Anomaly Detection (AD) on medical images enables a model to recognize any type of anomaly pattern without lesion-specific supervised learning. Data augmentation based methods construct pseudo-healthy images by "pasting" fake lesions on real healthy ones, and a network is trained to predict healthy images in a supervised manner. The lesion can be found by difference between the unhealthy input and pseudo-healthy output. However, using only manually designed fake lesions fail to approximate to irregular real lesions, hence limiting the model generalization. We assume by exploring the intrinsic data property within images, we can distinguish previously unseen lesions from healthy regions in an unhealthy image.
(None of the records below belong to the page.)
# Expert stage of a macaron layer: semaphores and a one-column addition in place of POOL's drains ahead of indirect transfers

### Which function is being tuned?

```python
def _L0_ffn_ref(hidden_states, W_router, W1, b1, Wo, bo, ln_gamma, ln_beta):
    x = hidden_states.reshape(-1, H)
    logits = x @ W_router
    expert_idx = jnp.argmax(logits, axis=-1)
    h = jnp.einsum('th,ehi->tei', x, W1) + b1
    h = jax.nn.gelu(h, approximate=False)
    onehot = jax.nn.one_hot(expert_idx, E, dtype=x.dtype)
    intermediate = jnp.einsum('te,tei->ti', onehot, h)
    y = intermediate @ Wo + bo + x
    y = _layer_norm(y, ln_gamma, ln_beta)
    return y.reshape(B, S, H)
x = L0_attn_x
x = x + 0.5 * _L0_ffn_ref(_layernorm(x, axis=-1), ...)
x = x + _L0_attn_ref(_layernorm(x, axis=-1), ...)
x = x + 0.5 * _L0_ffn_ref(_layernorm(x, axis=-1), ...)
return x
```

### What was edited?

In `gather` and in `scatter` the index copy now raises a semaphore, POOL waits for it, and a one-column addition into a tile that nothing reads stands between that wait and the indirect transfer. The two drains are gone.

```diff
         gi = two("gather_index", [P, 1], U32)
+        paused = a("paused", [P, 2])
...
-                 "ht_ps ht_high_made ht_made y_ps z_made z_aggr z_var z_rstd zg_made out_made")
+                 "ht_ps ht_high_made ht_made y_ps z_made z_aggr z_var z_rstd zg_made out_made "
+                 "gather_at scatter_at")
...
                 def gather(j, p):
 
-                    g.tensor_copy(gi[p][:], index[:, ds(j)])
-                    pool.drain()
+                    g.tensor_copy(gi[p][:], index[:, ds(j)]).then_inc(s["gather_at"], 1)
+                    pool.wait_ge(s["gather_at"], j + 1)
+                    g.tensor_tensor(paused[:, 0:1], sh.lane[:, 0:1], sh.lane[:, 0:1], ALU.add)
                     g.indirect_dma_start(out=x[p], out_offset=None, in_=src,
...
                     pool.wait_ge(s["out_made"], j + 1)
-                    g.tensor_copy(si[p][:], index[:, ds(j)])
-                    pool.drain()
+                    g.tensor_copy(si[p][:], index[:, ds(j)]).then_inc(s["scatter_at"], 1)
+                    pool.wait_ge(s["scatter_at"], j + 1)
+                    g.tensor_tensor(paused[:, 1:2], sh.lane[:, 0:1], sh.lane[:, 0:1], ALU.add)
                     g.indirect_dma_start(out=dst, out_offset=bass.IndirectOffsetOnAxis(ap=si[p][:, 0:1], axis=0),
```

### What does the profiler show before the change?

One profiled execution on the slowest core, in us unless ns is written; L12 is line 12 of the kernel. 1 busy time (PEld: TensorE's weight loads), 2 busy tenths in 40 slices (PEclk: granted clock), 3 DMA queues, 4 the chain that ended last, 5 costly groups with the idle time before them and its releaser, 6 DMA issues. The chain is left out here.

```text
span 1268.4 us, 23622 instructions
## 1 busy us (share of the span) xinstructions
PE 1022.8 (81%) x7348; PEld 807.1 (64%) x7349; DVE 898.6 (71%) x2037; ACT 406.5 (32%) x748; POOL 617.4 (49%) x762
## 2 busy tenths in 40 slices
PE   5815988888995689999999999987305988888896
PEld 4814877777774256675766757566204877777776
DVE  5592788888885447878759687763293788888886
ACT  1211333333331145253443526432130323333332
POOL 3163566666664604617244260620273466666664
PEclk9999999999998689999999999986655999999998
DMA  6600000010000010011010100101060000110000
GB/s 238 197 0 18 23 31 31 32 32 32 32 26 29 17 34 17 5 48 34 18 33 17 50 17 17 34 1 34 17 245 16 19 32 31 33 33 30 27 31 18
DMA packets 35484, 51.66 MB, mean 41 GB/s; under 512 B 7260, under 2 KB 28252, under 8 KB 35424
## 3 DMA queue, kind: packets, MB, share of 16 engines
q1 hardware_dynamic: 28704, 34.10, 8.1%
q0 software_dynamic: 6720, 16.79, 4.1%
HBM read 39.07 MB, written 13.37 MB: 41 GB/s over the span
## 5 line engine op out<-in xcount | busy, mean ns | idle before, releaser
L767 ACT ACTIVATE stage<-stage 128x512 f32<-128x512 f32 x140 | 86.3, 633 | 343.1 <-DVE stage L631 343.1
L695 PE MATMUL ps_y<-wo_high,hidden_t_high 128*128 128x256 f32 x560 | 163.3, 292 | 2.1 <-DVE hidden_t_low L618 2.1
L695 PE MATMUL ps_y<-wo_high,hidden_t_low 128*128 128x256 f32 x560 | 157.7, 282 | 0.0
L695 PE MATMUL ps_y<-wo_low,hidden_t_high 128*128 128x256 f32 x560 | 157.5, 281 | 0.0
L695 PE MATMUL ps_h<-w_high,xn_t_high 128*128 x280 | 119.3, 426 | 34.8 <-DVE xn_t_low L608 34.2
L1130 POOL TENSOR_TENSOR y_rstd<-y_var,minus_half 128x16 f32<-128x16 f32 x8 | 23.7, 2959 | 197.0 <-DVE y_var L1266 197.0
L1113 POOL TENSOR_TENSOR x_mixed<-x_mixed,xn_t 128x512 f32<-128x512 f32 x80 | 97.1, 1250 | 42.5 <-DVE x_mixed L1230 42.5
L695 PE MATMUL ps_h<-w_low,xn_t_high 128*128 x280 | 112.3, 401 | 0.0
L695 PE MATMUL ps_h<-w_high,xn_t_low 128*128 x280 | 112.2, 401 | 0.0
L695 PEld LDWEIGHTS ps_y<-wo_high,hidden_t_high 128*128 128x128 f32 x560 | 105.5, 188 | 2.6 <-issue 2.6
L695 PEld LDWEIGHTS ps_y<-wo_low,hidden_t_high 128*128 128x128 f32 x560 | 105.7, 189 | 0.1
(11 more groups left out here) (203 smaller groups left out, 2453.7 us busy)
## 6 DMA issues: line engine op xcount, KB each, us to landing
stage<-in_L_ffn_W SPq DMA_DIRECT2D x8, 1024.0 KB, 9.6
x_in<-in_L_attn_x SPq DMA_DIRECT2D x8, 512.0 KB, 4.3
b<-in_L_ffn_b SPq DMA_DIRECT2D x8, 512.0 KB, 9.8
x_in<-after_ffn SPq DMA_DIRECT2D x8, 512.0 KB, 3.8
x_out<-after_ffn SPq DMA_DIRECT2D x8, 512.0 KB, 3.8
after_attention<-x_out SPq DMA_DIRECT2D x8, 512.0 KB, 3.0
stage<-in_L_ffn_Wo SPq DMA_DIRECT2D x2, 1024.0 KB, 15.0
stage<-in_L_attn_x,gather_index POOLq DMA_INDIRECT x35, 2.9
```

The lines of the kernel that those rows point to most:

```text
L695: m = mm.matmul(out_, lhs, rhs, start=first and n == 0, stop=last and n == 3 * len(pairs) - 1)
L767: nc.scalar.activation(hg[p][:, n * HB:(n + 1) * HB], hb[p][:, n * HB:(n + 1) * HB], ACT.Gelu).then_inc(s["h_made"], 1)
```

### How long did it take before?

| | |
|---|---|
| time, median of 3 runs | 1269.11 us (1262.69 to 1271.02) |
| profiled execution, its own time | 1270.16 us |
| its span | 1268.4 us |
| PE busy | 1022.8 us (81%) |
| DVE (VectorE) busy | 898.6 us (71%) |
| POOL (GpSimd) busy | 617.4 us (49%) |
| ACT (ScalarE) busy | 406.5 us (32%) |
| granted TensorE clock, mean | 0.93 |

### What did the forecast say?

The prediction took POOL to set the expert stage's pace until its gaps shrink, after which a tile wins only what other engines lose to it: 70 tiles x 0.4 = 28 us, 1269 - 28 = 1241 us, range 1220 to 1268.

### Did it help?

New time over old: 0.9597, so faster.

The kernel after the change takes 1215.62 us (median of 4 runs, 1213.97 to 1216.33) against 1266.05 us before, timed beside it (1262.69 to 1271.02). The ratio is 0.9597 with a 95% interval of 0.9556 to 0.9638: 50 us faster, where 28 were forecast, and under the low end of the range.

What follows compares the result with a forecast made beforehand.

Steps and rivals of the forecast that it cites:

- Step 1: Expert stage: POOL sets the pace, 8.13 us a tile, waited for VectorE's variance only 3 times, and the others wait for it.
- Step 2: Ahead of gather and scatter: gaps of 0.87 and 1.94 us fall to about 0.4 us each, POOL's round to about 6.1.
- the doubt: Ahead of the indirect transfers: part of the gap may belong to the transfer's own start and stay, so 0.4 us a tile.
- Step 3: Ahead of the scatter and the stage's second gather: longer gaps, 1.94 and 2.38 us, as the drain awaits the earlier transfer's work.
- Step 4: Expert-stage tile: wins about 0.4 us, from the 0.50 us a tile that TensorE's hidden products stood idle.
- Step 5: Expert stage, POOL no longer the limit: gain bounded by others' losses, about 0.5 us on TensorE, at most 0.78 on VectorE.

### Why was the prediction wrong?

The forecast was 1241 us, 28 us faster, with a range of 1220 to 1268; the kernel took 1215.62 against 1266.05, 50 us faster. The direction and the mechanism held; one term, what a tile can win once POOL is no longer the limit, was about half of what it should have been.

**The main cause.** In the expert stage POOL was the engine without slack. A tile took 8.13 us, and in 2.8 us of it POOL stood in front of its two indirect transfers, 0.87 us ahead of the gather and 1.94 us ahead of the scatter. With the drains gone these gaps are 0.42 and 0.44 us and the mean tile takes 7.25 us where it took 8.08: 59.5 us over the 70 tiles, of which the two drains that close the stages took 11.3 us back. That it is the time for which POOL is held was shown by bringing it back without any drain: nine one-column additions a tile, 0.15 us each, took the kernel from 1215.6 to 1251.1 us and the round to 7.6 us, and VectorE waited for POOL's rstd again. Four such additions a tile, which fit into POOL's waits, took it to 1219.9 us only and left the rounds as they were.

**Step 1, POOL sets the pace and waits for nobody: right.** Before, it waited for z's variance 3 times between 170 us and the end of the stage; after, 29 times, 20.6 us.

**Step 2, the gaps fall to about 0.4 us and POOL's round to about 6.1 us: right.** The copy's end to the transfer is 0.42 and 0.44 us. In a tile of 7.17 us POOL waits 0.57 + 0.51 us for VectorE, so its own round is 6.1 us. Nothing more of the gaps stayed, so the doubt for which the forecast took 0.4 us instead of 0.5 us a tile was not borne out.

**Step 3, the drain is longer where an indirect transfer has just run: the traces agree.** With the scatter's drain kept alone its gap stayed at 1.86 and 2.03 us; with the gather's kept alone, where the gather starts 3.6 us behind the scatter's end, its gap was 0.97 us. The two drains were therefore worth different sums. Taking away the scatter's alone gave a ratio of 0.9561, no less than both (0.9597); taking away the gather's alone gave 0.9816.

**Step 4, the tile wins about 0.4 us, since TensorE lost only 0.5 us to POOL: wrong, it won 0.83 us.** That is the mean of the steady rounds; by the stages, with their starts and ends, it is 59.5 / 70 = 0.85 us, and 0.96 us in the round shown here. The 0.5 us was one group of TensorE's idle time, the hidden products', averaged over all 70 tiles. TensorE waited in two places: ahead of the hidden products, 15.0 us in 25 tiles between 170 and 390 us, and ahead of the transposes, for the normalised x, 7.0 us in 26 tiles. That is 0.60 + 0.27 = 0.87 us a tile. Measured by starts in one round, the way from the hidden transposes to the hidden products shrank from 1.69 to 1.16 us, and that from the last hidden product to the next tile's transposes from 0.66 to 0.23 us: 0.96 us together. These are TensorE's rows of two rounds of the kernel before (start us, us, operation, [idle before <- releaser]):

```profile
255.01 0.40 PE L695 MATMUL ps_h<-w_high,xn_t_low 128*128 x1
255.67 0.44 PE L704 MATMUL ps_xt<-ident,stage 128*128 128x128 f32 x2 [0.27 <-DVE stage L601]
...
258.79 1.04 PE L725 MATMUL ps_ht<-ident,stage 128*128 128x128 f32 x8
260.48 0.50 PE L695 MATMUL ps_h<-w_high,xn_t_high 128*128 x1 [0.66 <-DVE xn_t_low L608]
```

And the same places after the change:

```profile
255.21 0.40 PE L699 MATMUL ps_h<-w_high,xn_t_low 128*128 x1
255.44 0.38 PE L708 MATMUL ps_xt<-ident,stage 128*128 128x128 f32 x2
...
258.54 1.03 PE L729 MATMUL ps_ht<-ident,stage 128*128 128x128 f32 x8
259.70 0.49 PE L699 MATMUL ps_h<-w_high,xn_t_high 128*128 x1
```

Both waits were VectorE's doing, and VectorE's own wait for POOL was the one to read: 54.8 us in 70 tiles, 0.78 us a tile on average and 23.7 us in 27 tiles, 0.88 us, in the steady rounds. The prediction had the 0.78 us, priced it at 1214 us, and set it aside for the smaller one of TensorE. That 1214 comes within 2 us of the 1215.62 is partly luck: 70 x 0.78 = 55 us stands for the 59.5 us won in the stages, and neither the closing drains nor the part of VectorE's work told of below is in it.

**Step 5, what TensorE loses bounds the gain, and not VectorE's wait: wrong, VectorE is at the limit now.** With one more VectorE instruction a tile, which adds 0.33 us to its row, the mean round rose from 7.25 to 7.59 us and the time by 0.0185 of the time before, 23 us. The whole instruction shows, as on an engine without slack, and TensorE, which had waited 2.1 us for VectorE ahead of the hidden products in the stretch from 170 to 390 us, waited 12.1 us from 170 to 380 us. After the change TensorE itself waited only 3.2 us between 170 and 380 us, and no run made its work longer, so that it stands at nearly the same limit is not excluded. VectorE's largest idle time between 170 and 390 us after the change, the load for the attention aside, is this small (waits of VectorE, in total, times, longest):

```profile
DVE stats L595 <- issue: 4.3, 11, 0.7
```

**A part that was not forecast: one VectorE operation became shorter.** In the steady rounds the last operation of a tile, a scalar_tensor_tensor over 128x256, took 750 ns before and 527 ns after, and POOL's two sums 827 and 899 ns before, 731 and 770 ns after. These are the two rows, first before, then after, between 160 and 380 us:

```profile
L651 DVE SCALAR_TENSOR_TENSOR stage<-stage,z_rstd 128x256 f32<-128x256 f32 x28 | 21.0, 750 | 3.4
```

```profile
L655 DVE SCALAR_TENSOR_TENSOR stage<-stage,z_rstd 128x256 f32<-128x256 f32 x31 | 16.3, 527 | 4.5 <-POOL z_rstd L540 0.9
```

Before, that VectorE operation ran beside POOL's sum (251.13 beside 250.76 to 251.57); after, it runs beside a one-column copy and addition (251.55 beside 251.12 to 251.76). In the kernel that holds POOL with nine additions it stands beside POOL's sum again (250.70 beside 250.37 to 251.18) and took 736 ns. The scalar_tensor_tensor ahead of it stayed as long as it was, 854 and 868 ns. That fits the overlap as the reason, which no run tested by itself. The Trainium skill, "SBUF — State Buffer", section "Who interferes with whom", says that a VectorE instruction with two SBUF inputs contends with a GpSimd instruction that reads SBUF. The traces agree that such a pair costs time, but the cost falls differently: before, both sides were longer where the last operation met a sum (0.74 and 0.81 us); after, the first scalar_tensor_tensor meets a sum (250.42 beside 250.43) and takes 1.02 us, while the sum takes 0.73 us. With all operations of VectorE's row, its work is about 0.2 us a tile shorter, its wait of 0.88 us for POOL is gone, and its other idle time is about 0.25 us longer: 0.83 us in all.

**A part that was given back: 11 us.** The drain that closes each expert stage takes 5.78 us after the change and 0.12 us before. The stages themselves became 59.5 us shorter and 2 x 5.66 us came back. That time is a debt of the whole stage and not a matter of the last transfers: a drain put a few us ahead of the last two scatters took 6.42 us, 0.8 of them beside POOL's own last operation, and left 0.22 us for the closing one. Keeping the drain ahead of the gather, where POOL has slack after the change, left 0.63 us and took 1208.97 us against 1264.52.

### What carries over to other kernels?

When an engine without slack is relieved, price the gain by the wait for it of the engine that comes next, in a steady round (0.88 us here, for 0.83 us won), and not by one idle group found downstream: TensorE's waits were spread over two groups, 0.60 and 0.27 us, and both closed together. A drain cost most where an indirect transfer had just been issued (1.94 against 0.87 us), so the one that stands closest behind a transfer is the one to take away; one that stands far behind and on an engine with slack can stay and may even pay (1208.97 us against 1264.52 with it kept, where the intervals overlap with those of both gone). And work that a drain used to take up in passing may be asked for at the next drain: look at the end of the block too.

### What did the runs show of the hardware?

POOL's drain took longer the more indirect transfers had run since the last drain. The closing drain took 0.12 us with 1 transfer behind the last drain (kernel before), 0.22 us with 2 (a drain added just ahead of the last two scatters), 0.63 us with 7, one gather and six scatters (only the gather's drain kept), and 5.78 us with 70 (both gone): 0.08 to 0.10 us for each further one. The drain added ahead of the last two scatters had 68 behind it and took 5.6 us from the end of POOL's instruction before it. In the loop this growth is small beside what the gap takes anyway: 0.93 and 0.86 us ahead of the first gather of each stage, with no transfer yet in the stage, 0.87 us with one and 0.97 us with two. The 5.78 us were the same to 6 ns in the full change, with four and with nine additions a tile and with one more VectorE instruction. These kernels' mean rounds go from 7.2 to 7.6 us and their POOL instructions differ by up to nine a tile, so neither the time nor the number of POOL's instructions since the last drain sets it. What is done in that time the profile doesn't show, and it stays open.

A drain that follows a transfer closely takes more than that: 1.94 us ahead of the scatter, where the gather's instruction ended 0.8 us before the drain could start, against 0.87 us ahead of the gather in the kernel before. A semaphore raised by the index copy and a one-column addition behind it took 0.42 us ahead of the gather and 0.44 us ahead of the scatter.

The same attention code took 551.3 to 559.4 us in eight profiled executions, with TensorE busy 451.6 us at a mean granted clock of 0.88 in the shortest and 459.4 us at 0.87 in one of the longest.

In this study, we propose an Adaptive Fourier Space Compression (AFSC) module to distill healthy feature for AD. The compression of both magnitude and phase in frequency domain addresses the hyper intensity and diverse position of lesions. Experimental results on the BraTS and MS-SEG datasets demonstrate an AFSC baseline is able to produce promising detection results, and an AFSC module can be effectively embedded into existing AD methods.